内田 この絵本ではモジモジと言葉が出てこないダンゴムシを登場させたのですが、絵を描いてくれた山﨑さんが、ダンゴムシ好きで有名な芸人さんだとは最初は知りませんでした。偶然の一致だったんです。昔からお笑い芸人とか芸能の世界は好きなので、芸人さんが絵を描くことに抵抗はありませんでした。春風のページに至る前に、ありさんがタンポポの綿毛に捕まって登場するなど、絵本でこういう演出ができる方なんだな、うまいもんだなと思いました。

 

土屋貴章(303BOOKS)撮影

山﨑おしるこ(以下、山﨑) 内田さんにそう言っていただけて、とてもうれしいです。はじめて絵本のテキストをもらったとき、これに絵をつけるのはすごくプレッシャーだったんです。私のような、まだ1冊目の絵本を出してから1年未満の芸人が、この仕事を受けていいのかと緊張しました。でも、内田さんの文章は、一読者として読んでも心に刺さりました。私も子どもの頃から言葉で伝えるのが本当に苦手で、内田さんのあとがきも読んで「私のためにあるんじゃないか」と思うぐらい共感できたお話でした。登場人物も大好きな昆虫で心強かったですし、私の中で特別な一冊になりました。

 自分の脳みそを子どもの視点にして、画面全体を見たときの印象はどうか、細かいところにありさんがいるのを子どもが見つけてワクワクするようにしようかと、いろんなところにこだわって作りました。最初のページが雨のシーンだったので、ちょっと彩度を低くして暗めに、クライマックスの春風のシーンが一番鮮やかになるように意識しました。この春風の表現は難しくて、自然のものに色を付けるのは、いままであまりやったことがない表現だったので、いろんな絵本を見て研究もしました。

『あのね あのね』(303BOOKS)より

山﨑 絵本作りは、芸人としてネタを作るときと少し似ているところもありますね。どういう導入で、どういう振りがあって、ここで笑いがあって、ここで裏切って、という流れを作るのは、物語を作るときと似ているかもしれません。感情を動かすために、絵に関しては色彩の変化をつけたり、飽きないように登場方法を変えたり、子どもの印象に残るように考えました。

自身で心の扉を開くまで待ち続ける勇気

――絵本では、困ったことがあると親切にしてくれるありさんに対して、心の中ではお礼を言いたい気持ちがいっぱいなのに、「あのね あのね あのねのね ありさんに いいたいけれど いえないの」と言葉が出てこない様子が繰り返される。それからやさしい春風がふいてきて、花のつぼみがゆっくりと開いていく。そこには、うまく話せないことで生きづらさを抱える人に対する、「心が開けるようになるまで待っているよ」というメッセージが感じられる。

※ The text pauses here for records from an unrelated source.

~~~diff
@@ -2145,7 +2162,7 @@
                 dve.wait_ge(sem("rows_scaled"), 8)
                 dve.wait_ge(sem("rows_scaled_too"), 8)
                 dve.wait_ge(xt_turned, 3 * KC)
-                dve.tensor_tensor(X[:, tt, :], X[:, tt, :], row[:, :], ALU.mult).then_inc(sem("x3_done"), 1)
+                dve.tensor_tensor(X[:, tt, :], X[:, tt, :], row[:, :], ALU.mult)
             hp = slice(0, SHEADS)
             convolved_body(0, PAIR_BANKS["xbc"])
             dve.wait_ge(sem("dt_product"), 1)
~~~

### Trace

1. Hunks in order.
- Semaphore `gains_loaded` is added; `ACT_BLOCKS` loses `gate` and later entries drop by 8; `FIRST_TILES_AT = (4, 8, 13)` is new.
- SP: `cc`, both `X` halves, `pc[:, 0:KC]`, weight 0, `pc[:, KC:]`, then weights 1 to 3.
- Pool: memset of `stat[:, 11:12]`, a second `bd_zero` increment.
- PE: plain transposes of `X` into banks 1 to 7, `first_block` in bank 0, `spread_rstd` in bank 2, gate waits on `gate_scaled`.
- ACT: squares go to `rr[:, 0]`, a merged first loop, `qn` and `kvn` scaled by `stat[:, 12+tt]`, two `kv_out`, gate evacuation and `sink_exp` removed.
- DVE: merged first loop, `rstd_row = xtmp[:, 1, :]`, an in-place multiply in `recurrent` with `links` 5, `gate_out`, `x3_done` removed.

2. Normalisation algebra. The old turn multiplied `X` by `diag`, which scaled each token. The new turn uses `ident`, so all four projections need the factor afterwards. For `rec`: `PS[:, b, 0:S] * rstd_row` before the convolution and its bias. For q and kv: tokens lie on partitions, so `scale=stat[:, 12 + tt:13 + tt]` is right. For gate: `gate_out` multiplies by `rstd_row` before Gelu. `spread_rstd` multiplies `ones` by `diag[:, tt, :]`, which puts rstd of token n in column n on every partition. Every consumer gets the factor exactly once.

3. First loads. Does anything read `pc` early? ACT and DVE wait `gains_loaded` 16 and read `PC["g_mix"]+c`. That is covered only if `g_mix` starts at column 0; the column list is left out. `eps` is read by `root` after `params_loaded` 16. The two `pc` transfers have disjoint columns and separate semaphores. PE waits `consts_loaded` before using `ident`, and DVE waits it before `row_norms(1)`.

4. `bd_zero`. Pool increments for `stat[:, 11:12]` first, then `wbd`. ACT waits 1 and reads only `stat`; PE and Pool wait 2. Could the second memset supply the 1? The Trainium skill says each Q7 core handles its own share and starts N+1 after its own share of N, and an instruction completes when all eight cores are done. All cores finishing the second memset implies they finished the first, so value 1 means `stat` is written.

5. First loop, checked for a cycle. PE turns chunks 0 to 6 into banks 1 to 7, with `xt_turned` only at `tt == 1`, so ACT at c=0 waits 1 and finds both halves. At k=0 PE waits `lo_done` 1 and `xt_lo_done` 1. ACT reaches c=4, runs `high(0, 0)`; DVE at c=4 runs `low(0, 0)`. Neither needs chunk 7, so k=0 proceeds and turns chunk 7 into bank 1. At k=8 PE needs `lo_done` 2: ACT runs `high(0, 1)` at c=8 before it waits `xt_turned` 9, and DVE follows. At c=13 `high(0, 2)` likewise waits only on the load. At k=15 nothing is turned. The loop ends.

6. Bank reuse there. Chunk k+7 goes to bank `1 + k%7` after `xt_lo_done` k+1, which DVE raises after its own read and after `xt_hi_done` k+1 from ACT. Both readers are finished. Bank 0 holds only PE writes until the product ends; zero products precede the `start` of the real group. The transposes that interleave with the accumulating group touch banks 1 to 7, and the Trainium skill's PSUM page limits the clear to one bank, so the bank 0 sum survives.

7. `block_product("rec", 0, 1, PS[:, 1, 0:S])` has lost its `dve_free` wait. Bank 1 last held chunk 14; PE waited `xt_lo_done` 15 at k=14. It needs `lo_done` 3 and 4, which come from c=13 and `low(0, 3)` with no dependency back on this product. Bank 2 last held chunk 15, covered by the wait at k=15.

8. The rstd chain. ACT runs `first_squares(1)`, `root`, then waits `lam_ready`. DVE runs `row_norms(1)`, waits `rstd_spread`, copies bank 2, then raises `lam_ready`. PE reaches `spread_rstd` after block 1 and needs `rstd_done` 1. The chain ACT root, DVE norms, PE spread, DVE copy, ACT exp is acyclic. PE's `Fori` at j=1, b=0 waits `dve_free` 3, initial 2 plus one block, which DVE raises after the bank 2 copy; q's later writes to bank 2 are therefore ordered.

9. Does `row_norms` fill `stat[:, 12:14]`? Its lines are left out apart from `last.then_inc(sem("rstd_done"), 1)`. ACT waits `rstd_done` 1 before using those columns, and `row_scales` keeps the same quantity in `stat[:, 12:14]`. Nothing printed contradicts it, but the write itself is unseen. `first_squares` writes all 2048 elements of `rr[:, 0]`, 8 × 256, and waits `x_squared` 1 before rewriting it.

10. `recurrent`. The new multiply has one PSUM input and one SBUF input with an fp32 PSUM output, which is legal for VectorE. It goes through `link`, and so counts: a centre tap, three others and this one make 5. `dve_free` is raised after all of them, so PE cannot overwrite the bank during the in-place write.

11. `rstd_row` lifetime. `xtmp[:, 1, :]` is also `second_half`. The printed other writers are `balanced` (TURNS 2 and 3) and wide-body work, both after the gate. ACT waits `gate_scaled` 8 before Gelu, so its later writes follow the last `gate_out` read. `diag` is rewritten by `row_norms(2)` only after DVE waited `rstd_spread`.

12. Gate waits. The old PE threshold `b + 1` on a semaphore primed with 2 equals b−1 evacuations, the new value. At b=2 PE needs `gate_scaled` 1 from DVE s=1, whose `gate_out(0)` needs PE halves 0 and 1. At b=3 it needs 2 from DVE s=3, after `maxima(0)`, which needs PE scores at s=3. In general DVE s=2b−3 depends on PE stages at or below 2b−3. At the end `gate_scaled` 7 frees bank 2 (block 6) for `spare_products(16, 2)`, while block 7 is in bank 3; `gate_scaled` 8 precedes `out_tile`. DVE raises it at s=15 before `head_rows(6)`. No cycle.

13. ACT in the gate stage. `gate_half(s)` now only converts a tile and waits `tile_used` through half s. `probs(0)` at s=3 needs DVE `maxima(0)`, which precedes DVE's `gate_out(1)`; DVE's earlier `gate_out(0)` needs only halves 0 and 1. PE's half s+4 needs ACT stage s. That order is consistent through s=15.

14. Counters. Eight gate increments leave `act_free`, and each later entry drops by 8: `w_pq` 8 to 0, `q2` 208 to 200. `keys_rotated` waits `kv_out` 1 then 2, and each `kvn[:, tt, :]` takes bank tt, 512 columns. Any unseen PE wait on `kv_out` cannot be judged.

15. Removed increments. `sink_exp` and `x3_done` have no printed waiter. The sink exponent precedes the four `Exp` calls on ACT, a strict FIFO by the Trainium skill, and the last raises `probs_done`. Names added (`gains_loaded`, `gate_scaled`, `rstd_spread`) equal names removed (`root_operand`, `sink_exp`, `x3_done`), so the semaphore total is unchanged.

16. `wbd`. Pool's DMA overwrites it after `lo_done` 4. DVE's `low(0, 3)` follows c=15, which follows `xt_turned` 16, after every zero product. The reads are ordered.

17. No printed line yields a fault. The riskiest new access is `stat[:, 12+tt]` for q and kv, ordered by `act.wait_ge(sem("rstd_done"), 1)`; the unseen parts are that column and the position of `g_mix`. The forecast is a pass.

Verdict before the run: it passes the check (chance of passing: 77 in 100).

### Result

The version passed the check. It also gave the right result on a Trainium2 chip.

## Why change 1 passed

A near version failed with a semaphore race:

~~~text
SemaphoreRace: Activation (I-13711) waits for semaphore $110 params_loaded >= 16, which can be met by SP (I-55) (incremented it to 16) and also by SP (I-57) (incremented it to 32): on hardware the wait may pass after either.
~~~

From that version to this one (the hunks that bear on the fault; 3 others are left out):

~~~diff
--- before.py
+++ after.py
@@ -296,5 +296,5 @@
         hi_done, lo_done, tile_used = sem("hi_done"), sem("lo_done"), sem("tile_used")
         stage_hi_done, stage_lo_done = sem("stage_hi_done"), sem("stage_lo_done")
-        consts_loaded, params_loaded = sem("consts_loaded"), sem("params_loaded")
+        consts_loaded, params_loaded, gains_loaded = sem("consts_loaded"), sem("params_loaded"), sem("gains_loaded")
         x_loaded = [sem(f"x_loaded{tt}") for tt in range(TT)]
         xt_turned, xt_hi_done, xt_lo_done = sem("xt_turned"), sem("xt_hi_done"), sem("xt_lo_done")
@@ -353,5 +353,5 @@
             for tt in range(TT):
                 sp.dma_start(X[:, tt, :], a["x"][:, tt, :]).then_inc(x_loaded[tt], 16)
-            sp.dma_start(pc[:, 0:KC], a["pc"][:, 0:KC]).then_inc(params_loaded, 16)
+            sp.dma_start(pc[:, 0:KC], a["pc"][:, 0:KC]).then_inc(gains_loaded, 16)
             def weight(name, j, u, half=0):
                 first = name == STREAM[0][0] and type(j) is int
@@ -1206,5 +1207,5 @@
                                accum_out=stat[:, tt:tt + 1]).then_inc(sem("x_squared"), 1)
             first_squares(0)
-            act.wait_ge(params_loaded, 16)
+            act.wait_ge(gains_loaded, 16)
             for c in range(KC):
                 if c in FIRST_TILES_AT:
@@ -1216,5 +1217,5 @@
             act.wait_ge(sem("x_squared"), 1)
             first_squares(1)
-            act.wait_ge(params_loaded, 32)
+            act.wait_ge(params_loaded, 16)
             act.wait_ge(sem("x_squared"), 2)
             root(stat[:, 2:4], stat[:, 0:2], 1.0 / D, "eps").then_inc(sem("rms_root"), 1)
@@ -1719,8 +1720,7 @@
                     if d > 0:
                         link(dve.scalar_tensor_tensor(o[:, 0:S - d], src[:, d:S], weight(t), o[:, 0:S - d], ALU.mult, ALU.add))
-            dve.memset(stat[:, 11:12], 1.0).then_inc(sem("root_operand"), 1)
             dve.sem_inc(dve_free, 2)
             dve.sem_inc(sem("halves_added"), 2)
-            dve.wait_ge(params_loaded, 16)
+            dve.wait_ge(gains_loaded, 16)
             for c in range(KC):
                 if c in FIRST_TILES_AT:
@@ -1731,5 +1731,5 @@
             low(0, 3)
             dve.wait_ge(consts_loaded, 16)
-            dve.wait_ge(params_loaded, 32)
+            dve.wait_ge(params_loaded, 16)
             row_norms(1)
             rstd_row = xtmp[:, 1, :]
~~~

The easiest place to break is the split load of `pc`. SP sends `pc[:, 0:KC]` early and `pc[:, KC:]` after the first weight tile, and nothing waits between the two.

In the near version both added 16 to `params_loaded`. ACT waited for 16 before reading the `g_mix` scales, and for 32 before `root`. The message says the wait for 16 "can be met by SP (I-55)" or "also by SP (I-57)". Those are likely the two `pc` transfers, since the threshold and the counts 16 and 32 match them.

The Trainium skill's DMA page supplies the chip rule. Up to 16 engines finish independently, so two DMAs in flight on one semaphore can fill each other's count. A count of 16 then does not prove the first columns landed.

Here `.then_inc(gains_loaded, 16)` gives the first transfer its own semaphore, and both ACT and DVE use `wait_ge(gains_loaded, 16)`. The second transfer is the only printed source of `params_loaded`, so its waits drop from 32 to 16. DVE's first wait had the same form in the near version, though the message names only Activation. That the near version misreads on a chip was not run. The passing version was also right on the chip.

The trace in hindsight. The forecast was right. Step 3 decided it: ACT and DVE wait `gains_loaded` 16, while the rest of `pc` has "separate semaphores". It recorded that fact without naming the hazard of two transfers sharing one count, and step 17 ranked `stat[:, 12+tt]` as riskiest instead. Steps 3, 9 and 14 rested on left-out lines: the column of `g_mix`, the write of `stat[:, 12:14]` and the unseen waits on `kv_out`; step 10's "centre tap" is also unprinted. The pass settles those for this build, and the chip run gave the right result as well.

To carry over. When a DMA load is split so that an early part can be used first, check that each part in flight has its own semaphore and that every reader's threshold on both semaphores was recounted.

内田 孫は発話が苦手ですが、小さい頃は発達障害とは気づかなかったんです。おもしろい子で、先に走って行って竹藪に隠れていて、いきなり飛び出して驚かされたりもしました。不二家で2人でケーキを食べに行ってもゲームばかりしていて、親愛なるおじいちゃんと話すよりゲームがおもしろいのかあなんて思ったりね。勉強が特別遅れているわけでもなかったし、思春期でもあるし、家族はゆったり構えていたんです。でも就職した先で一度パニックになって、本人が自分で医者に行って診断を受けました。その後、パソコンの訓練ができるところに通って、いまは秋葉原で別の仕事をしています。先日「仕事、おもしろいかい?」って聞いたら、「おもしろいよ」って言うので、それでいいんじゃないかなって思っています。

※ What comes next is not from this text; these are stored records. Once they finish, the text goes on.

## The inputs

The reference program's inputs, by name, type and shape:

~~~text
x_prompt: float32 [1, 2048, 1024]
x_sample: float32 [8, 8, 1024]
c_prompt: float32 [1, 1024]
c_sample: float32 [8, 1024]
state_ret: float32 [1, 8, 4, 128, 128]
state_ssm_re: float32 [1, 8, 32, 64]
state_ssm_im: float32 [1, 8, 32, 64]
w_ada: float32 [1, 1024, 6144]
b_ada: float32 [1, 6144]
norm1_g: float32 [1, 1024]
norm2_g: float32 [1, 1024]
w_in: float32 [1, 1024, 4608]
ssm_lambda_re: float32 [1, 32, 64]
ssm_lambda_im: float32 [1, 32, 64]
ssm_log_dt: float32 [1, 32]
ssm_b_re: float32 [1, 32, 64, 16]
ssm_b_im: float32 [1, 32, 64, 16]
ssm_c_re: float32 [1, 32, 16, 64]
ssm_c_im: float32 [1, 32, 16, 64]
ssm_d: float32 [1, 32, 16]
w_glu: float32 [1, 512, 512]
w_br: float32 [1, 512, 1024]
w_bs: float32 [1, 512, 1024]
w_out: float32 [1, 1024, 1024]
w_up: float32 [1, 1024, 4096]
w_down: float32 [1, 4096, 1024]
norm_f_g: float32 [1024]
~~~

 うちの家族にとっては、診断書なんて「それはそれ」なんですよ。娘も、飛び込み自殺を目の前で見てしまって、PTSDになりました。辛い時期だったと思うけれど、連れ合いも働いていたし、家族はちゃんとアシストするから、のんびり治しなさいと言っていたんです。10年ぐらいかかったかな。でもね、急にテレビを見ていて「自分でもできそう」と俳句をやり出したら、どこに投稿しても大体入選するんですよ。入選することによって、だんだん気持ちが前に行くようになってよかったですね。

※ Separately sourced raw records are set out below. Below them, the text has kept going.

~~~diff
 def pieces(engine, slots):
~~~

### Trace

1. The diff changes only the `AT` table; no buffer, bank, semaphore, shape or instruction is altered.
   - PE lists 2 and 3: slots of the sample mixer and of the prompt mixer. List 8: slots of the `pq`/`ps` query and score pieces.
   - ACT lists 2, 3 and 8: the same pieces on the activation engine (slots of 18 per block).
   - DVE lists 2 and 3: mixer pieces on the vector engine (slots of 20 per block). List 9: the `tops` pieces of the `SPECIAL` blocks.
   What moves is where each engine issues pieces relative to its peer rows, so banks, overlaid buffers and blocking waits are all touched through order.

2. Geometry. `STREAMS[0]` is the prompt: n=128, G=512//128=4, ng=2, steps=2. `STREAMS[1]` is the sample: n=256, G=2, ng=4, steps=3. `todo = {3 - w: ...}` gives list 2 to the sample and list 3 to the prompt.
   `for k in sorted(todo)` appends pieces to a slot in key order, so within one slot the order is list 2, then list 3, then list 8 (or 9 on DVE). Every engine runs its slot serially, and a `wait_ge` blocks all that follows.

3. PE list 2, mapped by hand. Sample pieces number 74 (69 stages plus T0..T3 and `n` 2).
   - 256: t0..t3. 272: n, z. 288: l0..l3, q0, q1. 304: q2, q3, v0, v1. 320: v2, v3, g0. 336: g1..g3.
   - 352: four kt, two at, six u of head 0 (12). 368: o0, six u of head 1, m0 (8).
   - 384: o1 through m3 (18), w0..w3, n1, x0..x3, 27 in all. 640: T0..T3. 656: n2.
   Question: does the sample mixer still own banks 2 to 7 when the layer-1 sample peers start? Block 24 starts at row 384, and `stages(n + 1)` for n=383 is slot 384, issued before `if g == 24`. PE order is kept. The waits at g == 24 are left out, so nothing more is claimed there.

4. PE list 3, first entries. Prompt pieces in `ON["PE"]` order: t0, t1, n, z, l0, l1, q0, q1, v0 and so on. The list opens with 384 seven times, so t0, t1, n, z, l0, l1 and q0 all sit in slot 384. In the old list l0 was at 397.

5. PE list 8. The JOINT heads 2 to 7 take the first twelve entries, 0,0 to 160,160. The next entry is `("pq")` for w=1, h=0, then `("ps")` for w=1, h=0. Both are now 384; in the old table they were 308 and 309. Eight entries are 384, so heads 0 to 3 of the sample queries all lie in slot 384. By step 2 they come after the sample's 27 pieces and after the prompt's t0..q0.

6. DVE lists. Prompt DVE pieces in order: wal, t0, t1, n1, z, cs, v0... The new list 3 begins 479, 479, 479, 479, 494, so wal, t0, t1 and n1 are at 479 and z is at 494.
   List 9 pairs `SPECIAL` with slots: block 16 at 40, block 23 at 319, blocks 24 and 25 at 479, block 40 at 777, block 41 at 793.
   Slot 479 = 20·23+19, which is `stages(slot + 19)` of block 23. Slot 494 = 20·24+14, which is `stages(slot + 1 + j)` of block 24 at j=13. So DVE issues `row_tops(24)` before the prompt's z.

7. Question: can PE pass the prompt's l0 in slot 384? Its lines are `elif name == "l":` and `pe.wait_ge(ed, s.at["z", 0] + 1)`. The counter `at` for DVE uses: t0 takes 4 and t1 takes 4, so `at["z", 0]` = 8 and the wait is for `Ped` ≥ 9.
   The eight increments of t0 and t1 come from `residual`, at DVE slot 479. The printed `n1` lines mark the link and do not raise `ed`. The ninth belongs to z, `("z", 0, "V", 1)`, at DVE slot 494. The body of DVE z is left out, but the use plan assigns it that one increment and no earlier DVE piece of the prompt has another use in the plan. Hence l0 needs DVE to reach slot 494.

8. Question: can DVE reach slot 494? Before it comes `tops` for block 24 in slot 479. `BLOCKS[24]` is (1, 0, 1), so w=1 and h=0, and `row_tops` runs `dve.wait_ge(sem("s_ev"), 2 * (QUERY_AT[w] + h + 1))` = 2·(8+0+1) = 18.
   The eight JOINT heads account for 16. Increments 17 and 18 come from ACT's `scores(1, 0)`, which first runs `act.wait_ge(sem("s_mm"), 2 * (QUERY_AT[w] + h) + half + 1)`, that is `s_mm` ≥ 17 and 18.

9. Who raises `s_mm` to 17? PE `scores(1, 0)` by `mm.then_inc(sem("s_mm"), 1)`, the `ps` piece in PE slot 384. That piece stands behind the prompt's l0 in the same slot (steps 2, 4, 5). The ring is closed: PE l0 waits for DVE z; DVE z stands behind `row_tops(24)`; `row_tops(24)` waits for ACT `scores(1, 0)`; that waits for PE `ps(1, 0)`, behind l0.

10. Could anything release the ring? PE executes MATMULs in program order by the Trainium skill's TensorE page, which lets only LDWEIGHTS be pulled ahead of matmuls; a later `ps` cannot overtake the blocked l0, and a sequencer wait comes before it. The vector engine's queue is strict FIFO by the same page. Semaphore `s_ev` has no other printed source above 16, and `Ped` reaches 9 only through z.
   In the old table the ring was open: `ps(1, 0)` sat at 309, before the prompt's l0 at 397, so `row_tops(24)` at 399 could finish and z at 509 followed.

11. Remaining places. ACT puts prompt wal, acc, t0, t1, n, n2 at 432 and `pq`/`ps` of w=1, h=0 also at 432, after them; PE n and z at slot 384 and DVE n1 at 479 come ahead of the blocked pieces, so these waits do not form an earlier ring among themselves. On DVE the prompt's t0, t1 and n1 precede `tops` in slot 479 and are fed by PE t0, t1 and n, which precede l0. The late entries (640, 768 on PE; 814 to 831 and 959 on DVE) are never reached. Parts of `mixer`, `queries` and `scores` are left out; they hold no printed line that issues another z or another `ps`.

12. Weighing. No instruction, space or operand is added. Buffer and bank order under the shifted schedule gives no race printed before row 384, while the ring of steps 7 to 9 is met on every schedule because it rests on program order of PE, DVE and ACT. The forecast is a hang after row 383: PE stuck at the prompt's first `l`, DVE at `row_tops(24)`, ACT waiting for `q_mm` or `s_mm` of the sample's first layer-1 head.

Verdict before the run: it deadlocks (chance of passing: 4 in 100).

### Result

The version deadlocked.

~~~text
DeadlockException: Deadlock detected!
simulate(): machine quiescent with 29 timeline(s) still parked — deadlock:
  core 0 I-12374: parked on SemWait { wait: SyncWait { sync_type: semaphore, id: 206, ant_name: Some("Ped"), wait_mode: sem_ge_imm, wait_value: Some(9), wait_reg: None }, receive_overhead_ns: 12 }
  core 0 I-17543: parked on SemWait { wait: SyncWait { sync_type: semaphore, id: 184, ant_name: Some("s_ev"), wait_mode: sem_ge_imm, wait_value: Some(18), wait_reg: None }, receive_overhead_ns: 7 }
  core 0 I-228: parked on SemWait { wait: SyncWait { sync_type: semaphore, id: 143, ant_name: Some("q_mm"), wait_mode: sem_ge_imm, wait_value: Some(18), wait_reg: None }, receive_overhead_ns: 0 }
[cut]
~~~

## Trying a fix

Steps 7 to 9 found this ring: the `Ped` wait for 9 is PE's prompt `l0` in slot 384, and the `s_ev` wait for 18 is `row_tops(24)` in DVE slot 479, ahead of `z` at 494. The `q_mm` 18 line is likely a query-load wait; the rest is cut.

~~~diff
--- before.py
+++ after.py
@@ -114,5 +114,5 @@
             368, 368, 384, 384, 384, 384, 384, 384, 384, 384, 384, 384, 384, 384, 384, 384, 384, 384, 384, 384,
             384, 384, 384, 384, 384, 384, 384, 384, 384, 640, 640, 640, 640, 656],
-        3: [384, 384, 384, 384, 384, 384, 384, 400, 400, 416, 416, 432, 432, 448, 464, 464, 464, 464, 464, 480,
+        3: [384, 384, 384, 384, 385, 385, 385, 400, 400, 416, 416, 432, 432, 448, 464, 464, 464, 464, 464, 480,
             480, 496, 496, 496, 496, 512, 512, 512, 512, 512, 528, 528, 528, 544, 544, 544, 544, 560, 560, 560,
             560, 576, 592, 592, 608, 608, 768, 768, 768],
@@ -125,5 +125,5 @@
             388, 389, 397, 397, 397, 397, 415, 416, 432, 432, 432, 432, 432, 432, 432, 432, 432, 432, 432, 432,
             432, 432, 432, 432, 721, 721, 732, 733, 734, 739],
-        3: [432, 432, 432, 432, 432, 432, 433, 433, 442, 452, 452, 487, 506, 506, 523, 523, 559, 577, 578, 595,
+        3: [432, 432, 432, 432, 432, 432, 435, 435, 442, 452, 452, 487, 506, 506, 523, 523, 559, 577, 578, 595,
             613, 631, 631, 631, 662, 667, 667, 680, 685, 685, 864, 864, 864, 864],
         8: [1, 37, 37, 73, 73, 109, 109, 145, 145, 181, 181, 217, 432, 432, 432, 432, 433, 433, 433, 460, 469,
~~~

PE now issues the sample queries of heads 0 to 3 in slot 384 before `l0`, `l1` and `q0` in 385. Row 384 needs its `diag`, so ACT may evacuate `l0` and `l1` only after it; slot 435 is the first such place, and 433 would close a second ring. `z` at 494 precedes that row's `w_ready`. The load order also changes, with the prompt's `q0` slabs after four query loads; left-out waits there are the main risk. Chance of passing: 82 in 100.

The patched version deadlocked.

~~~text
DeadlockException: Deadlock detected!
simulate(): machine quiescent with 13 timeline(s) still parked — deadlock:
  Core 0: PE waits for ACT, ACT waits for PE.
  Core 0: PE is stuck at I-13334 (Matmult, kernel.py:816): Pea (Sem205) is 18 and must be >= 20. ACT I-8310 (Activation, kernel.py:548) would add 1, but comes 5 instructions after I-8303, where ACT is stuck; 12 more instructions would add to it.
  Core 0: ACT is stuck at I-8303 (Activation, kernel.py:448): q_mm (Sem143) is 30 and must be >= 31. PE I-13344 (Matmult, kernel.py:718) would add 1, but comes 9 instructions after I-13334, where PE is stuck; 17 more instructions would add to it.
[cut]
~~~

 家族全員が、あまり生き方に口出しをしないのんびり屋なんです。うちの親父が、獅子の子を落とすような育て方の親だったから。あまりに放任で、親戚に叱られたらしいですよ。いまの時代は安全第一で囲い込むけれど、親父は「子育てっていうのは、子どもがどこかで死んでもいいっていう覚悟がいるんだ」と思っていたのでしょう。

土屋貴章(303BOOKS)撮影

山﨑 私は内田さんのお孫さんと同年代なんです。私も小学校高学年ぐらいから、だんだん内向的になってきて、人前で発表したり喋ったり、何かすることは本当に苦手でした。意思はあっても、先生に伝えるのを諦めていたので、結構大人になるまで諦め癖がついていました。芸人になってからも人と衝突することは多くて。組んだ相方や付き合った恋人など、長く近くにいる人からはみんな揃って「話してくれないから、何考えてるかわかんない」って言われ続けてきました。何か困ったことがあっても、自分で解決しようとしちゃうんですよ。周りの人を頼ることが苦手で。だから、お孫さんの気持ちもすごくわかりますし、この絵本で伝えたい言葉にもとっても共感して、私自身に刺さりました。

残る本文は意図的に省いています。